Automated learning rate search using batch-level cross-validation

Tezin Türü: Yüksek Lisans

Tezin Yürütüldüğü Kurum: Orta Doğu Teknik Üniversitesi, Fen Bilimleri Enstitüsü, Türkiye

Tezin Onay Tarihi: 2019

Tezin Dili: İngilizce

Öğrenci: DUYGU KABAKCI

Danışman: Emre Akbaş

Özet:

Deep convolutional neural networks are being widely used in computer vision tasks, such as object recognition and detection, image segmentation and face recognition, with a variety of architectures. Deep learning researchers and practitioners have accumulated a significant amount of experience on training a wide variety of architectures on various datasets. However, given a specific network model and a dataset, obtaining the best model (i.e. the model giving the smallest test set error) while keeping the training time complexity low is still a challenging task.
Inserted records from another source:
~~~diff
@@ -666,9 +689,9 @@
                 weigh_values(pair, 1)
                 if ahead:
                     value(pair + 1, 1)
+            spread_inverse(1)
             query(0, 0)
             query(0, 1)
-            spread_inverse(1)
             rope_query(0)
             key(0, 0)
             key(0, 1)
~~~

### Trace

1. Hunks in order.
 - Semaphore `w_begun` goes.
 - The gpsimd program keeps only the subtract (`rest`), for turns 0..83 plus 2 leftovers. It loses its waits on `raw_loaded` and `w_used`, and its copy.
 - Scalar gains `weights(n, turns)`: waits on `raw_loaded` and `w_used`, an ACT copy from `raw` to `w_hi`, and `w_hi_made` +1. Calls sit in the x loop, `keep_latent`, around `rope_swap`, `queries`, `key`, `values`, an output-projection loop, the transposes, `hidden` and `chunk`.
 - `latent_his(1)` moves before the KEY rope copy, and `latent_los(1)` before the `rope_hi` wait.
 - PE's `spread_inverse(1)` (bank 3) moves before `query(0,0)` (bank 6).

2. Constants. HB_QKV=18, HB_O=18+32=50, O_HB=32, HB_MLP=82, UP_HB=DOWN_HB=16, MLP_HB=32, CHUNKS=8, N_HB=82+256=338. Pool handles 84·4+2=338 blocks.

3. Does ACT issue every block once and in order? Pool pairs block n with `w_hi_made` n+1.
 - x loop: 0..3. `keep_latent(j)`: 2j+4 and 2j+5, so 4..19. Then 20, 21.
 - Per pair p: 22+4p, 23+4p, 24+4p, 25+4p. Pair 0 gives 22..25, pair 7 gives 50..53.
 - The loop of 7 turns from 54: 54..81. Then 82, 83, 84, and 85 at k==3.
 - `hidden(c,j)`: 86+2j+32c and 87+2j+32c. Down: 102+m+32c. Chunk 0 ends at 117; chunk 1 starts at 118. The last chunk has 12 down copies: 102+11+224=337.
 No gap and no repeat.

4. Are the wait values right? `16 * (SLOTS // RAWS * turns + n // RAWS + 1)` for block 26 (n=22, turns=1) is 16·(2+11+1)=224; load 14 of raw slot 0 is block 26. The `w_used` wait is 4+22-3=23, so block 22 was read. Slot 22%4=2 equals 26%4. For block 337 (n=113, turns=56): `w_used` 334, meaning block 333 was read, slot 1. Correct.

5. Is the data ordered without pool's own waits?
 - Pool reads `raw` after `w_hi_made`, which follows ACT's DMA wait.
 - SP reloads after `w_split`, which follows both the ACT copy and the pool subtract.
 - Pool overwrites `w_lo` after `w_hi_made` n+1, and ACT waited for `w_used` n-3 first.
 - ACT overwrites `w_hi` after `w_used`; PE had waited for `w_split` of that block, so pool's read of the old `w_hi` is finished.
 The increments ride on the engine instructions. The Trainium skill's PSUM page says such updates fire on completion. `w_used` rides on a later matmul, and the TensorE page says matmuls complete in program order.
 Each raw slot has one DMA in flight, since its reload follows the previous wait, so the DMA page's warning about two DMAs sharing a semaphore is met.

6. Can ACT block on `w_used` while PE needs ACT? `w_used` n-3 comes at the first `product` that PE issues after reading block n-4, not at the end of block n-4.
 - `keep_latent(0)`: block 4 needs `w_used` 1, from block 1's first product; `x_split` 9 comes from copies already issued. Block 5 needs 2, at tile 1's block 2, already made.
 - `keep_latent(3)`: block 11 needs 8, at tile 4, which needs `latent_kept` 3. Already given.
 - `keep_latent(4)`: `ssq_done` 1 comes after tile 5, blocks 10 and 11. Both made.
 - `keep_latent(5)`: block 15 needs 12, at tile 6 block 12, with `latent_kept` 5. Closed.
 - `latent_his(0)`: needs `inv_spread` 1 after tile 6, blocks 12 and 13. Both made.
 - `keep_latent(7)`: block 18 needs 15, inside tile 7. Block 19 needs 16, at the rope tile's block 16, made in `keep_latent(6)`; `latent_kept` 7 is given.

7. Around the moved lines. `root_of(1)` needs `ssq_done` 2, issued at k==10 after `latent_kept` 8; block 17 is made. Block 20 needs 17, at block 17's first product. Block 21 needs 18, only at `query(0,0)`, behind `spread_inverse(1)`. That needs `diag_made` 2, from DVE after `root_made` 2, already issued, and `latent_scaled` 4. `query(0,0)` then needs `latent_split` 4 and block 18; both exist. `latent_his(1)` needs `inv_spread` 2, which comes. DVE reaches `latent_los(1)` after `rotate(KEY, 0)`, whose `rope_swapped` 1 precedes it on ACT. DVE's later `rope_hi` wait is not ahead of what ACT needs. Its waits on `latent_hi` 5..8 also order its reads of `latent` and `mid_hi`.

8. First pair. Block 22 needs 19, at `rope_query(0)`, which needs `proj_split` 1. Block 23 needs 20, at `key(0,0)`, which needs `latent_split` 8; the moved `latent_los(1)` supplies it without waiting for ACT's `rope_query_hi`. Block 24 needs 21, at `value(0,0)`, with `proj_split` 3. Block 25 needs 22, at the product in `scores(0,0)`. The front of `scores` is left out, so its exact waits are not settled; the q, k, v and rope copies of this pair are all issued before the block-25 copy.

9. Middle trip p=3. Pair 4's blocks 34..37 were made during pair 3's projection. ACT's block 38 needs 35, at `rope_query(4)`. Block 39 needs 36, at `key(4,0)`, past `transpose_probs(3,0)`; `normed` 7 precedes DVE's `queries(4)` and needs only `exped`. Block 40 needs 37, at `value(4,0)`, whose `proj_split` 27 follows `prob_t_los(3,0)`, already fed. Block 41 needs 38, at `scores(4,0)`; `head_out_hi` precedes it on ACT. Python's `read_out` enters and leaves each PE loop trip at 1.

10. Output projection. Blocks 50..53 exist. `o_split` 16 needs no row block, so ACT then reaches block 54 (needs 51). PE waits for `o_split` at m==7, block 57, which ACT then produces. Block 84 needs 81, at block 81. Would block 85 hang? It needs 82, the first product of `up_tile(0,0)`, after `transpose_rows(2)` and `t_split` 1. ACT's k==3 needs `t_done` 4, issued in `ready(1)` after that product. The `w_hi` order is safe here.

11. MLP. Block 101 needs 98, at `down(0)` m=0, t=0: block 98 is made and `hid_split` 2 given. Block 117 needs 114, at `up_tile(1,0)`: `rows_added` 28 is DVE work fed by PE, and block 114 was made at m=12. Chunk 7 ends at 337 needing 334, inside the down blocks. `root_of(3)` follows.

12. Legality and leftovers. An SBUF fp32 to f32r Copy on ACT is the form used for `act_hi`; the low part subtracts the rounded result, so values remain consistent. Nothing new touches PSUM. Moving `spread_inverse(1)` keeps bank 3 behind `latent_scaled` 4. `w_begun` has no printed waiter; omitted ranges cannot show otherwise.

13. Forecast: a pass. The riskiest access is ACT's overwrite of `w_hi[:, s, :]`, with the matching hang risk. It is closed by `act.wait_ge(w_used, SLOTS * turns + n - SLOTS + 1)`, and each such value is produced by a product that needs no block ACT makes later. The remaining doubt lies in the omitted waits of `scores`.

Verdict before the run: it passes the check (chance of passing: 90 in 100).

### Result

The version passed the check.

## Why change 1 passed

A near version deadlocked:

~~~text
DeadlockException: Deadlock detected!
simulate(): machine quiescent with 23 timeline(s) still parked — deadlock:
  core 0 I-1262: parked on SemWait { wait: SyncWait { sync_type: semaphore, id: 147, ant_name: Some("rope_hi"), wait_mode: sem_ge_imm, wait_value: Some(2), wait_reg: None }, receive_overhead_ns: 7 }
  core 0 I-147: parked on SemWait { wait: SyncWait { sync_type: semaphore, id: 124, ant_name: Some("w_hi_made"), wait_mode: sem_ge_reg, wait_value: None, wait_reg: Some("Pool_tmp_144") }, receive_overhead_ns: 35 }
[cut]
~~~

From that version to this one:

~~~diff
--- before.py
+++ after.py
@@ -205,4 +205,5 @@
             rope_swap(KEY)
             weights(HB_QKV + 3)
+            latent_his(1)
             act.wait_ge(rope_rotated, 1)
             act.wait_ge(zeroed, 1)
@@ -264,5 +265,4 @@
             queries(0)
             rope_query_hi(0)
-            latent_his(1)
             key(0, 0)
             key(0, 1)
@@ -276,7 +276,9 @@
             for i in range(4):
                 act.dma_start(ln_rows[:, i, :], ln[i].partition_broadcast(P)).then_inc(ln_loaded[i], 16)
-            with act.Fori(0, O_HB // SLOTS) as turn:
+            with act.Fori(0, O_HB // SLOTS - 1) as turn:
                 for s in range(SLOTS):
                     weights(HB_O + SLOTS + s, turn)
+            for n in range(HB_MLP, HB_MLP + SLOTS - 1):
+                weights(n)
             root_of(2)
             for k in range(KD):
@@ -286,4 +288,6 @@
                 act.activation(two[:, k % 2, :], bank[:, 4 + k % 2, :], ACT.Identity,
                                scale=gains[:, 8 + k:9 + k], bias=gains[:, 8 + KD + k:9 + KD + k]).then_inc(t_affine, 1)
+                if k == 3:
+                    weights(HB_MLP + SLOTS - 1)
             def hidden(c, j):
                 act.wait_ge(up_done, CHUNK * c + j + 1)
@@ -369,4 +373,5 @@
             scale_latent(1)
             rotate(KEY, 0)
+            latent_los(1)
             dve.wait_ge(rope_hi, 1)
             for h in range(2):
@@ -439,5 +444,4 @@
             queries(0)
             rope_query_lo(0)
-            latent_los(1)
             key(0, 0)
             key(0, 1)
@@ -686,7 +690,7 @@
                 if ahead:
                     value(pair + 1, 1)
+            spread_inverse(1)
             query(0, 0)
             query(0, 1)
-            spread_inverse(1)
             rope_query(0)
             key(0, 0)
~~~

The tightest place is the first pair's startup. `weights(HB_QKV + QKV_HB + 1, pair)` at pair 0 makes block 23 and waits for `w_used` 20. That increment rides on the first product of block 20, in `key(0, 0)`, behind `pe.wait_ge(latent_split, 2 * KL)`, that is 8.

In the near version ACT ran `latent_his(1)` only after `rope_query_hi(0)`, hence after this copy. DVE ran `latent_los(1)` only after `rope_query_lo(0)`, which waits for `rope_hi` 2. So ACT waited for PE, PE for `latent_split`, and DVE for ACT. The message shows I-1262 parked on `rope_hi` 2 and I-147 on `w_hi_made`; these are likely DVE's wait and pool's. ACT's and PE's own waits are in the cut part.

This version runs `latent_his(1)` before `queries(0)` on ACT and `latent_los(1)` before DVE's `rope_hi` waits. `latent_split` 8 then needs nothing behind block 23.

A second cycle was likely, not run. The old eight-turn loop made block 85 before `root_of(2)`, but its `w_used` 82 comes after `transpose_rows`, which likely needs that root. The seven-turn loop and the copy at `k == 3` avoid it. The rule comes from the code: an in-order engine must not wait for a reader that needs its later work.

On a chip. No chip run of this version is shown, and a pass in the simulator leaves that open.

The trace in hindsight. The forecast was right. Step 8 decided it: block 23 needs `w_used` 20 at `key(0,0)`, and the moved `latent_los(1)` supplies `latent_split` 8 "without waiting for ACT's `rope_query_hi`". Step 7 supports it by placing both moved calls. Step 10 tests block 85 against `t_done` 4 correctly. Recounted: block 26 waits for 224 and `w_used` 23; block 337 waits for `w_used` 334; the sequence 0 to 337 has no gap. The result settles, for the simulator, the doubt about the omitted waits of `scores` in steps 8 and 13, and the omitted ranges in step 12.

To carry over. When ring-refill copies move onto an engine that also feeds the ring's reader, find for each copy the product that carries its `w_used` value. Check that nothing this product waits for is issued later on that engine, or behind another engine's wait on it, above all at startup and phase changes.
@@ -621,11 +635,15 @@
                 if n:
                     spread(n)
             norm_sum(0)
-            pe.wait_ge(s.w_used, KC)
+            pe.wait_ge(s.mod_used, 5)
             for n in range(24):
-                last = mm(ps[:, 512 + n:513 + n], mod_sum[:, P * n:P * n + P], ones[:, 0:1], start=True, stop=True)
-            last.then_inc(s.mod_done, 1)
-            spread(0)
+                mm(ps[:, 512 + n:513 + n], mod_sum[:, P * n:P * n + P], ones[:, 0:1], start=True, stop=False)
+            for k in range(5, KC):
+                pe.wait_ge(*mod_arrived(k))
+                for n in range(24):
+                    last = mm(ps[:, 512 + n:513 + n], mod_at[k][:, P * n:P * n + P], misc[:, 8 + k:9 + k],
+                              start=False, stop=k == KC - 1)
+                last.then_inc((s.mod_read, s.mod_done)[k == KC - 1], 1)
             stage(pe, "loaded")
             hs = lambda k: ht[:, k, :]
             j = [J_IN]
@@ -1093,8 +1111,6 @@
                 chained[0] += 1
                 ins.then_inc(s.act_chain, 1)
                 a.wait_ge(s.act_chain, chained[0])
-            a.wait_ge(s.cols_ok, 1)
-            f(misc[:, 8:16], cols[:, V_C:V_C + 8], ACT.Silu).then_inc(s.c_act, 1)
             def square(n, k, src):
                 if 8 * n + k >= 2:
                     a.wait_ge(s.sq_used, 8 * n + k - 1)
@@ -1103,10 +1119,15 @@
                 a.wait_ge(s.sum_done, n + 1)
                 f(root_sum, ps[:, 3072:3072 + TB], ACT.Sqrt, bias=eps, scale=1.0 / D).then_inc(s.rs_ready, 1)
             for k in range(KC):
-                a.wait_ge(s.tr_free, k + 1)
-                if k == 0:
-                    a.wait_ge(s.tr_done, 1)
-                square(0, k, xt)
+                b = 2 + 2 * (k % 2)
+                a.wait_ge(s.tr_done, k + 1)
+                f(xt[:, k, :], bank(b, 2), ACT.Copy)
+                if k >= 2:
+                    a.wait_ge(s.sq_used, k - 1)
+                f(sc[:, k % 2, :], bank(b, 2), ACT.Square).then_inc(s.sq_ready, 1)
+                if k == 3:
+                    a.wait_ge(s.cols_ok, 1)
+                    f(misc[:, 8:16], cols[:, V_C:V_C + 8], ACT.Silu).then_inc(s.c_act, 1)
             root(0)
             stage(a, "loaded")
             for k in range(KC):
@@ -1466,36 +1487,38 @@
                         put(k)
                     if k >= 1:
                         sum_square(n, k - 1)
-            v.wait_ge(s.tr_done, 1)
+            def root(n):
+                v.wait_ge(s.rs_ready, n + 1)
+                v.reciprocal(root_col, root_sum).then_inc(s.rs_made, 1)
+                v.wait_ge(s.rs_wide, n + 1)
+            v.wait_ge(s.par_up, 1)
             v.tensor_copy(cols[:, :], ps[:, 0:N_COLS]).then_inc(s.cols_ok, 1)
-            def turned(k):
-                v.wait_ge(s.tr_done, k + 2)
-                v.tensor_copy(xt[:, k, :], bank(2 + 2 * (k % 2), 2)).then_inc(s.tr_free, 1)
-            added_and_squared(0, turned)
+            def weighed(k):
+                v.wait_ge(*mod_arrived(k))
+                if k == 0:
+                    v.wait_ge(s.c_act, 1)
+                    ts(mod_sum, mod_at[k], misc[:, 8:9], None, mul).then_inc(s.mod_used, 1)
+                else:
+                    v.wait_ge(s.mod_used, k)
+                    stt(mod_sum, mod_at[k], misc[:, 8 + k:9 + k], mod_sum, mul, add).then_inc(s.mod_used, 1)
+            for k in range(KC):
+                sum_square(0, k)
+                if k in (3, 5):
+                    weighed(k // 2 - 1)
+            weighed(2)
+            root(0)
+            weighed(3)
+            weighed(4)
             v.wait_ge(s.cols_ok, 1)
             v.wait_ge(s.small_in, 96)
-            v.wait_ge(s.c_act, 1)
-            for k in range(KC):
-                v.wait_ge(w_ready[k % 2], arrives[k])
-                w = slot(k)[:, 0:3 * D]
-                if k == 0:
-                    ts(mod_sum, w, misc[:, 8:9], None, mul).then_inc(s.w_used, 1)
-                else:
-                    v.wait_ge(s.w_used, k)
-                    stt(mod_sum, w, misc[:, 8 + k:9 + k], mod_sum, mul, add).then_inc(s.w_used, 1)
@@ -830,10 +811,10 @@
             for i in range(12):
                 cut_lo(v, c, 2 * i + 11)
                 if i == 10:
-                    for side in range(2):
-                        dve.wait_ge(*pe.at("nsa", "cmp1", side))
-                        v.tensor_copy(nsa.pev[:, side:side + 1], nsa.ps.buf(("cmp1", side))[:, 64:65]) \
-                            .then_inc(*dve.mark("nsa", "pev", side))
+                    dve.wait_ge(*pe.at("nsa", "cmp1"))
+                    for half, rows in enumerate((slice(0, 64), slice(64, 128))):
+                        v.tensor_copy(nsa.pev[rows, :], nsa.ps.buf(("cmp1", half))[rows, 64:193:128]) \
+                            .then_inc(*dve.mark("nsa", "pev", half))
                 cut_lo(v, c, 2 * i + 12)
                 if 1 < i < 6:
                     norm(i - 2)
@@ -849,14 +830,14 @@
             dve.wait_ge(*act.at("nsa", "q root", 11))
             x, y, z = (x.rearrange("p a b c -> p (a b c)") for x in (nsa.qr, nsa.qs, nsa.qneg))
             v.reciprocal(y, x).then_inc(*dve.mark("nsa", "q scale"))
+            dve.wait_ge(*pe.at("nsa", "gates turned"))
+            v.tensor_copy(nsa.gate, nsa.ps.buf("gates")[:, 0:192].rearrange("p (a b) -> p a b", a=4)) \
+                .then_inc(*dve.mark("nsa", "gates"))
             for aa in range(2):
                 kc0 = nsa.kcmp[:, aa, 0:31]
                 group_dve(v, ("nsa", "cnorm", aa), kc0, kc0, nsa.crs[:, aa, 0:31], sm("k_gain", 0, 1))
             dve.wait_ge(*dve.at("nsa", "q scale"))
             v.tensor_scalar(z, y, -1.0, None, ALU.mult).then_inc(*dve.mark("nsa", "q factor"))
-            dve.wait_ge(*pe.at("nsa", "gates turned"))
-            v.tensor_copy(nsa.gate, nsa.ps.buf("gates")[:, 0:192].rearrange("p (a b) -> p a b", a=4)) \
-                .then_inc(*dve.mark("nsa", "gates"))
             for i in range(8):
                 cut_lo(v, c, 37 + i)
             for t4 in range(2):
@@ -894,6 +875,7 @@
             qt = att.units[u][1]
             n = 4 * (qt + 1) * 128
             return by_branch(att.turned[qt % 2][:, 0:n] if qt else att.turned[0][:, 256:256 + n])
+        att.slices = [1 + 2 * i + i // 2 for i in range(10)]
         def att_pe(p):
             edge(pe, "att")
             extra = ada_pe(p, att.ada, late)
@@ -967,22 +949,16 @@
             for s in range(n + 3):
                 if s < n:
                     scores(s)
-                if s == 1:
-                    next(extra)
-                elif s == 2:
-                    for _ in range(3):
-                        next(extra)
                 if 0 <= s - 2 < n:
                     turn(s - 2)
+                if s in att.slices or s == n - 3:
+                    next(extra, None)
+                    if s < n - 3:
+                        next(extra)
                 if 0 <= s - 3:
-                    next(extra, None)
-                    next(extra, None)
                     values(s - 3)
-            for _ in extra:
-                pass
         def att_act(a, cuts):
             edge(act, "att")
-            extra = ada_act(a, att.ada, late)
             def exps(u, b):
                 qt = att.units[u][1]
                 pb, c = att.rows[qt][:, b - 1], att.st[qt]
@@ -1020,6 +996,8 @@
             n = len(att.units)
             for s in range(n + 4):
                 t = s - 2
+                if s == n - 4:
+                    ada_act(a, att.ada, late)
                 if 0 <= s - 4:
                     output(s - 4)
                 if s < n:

Hyper-parameters of deep neural networks, especially the learning rate and its (decay) schedule, highly affect the network’s final performance. The general approach is to search the best learning rate and learning rate decay parameters within a cross-validation framework, a process that usually requires a significant amount of experimentation with extensive time cost. In classical cross-validation, a random part of the dataset is reserved for the evaluation of model performance on unseen data. This technique is usually run multiple times to decide learning rate settings with random validation sets. This thesis is aimed at exploring batch-level cross-validation methods as an alternative to the v classical dataset-level, hence macro, CV. The advantage of micro CV methods is that the gradient computed during training is re-used to evaluate several different learning rates. We propose automated learning rate selection algorithms that are aimed to address setting the learning rate and learning rate schedule during training. Our algorithms use micro cross-validation where a random half of the current batch (of examples) is used for training and the other half is used for validation. We present comprehensive experimental results on three well-known datasets (CIFAR10, SVHN and ADIENCE) using three different network architectures: a custom CNN, ResNet and VGG.